Perspectives : Avec ou sans Aziz…



Perspectives : Avec ou sans Aziz…
Depuis deux semaines, la Mauritanie " comme elle va " va très mal. Le risque de déflagration sociale qui menace l’existence même du pays n’a jamais été si grand. Pas même quand le coup d’Etat contre le président Sidi Mohamed Ould Cheikh Abdallahi, en août 2008, avait mobilisé tous les démocrates mauritaniens pour dire non à une " Rectification " qui ne s’imposait pas en réalité.
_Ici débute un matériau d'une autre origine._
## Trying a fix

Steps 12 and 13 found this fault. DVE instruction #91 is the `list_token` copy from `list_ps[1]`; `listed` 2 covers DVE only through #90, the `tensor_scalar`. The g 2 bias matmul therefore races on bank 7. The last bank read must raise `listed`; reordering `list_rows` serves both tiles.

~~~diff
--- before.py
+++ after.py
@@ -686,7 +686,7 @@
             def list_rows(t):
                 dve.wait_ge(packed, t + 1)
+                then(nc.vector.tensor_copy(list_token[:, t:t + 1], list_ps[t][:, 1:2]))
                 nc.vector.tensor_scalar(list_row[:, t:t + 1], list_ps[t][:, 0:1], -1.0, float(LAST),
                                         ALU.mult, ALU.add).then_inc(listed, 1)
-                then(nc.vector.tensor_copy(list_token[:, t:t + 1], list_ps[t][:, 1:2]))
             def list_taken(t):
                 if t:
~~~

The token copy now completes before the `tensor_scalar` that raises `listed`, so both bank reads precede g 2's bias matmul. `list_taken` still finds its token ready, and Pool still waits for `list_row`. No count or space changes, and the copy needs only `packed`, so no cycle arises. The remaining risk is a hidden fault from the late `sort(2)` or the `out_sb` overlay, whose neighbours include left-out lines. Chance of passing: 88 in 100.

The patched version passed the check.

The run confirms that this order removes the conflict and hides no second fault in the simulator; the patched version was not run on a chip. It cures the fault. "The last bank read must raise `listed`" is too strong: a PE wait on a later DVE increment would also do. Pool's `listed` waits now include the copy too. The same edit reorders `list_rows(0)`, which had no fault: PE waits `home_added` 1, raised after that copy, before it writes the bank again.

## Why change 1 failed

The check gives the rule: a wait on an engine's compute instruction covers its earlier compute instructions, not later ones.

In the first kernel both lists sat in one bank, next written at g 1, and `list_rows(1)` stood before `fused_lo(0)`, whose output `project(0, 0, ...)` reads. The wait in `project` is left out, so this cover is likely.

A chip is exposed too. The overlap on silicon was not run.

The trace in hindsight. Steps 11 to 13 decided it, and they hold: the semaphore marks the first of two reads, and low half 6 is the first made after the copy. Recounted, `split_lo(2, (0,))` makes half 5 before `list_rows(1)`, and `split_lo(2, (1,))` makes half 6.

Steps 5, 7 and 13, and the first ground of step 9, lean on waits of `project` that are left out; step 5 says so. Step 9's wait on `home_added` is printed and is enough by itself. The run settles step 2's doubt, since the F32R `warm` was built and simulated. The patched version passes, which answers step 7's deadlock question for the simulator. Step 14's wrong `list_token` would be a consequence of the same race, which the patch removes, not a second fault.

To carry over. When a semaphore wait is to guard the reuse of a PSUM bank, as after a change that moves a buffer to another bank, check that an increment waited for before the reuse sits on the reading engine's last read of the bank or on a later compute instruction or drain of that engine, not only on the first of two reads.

Parce que comme le disent actuellement les partisans du président Aziz, Sidi devait, lui aussi, terminer son quinquennat, malgré tous les reproches qu’on lui faisait. Mais ceci c’est du passé et ce qui préoccupe vraiment les mauritaniens c’est de ne pas voir l’histoire se répéter avec Ould Abdel Aziz dans le rôle de la victime.

C’est d’autant plus vrai que la " vérité " de l’incident de Tweila est de plus en plus mise en doute. Certains se demandent même s’il ne s’agissait pas, véritablement, d’une tentative de coup d’état - qui pourrait bien se poursuivre à l’heure actuelle - avec tout le mystère qui entoure la santé du président, la gestion du pouvoir - par le général Ould Ghasouani ou les membres du Haut conseil de sécurité - la possibilité ou non de mettre fin à un mandat présidentiel dans des conditions d’incapacité physique de plus en plus évoquée.
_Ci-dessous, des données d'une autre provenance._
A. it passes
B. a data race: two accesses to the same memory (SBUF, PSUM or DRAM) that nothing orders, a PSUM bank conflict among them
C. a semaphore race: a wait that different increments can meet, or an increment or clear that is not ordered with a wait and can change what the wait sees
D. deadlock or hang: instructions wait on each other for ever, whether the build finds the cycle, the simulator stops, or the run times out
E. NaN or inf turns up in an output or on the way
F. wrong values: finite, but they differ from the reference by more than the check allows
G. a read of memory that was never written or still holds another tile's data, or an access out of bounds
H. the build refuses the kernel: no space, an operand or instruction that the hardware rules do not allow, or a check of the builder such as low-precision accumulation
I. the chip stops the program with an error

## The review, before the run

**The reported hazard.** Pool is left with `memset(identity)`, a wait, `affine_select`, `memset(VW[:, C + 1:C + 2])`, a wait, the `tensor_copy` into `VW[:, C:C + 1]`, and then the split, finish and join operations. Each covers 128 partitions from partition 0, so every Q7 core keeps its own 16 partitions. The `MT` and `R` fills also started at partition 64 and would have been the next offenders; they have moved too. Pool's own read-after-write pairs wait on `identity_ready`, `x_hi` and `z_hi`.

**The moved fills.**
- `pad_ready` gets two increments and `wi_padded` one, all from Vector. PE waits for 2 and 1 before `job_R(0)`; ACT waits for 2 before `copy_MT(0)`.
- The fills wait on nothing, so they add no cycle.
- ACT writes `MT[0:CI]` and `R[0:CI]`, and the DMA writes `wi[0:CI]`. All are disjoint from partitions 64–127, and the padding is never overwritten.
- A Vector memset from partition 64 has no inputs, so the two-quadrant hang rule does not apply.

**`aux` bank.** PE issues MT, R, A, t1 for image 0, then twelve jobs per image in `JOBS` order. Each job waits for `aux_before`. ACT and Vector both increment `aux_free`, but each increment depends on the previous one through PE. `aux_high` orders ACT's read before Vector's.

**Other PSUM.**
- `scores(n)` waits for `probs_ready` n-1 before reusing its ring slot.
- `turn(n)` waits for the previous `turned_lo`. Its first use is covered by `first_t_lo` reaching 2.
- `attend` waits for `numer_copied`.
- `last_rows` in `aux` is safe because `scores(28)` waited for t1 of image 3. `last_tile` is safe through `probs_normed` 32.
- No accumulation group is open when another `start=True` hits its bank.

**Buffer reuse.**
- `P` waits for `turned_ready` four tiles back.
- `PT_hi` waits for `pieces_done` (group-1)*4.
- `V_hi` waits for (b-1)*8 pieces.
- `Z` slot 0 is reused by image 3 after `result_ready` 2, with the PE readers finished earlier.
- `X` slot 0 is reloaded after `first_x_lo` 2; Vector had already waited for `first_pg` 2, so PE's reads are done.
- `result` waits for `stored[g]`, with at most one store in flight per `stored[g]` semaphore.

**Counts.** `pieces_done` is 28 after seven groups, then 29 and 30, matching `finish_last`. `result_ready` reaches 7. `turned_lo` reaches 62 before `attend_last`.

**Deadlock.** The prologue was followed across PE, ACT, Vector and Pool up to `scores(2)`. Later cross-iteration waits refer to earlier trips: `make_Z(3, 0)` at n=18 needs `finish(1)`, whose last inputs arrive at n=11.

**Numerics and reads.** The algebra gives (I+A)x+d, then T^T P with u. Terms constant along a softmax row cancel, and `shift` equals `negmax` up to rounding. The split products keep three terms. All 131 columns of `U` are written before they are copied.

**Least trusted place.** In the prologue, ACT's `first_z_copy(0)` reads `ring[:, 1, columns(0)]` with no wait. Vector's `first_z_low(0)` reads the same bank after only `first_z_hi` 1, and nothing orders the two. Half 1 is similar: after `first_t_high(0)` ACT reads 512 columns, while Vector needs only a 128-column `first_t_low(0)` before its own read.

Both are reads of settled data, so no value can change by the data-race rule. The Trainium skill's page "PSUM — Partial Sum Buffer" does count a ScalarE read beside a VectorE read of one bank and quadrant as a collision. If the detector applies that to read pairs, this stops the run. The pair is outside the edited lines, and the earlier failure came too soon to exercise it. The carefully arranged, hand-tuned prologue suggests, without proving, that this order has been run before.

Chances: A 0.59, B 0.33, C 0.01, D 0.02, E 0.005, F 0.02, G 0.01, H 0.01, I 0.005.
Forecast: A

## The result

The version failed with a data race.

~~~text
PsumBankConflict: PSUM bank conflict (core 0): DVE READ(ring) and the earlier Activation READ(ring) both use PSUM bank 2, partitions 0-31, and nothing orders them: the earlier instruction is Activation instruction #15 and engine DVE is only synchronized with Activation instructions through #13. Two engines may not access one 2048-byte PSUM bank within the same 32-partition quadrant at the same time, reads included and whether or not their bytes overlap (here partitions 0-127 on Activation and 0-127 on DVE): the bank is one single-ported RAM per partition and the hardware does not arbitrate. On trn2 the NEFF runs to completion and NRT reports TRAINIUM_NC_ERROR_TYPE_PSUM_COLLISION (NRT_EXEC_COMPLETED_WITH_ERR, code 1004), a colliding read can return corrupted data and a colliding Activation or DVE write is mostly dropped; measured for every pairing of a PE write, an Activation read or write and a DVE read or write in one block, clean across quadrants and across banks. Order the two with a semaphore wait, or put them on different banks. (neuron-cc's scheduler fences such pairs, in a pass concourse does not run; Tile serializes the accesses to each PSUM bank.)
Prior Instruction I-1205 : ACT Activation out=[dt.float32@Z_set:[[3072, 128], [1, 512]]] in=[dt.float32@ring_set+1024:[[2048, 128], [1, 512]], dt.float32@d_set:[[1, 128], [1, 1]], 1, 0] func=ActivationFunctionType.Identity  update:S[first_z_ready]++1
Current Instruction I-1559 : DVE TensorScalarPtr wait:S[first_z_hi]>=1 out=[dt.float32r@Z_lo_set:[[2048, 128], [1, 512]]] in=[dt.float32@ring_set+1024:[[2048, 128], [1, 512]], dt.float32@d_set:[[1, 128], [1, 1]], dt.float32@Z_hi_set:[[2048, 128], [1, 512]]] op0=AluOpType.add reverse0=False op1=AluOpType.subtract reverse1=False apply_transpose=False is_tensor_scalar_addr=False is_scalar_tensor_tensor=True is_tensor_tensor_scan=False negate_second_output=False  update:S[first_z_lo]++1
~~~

Tout cela pour dire que la Mauritanie, en tant qu’Etat qui a toujours su géré avec un brin de sagesse les crises qu’il traverse, a besoin aujourd’hui encore de surpasser. Cela pousse à se poser cette question : y a-t-il des Mauritaniens qu’ils soient de la majorité ou de l’opposition, à envisager, sérieusement l’avenir immédiat du pays en fonction non seulement d’une solution " circonstanciée " de la crise qui oppose le pouvoir, depuis 2009, à la COD, mais aussi de cette affaire qui de " vacation " du pouvoir, de " vide constitutionnel " qui est venue se greffer sur l’autre et même l’inhiber.

Ce qui doit être envisagé comme solution ne doit pas l’être sous forme de demi-mesure. L’incapacité physique du président Aziz a levé le voile sur la vraie nature du pouvoir. Le président, tant qu’il est là, est tout. L’armée d’où il est issu, se tient à l’écart, en apparence, mais resurgit quand il y a risque ou nécessité de reprendre le processus de désignation du Chef.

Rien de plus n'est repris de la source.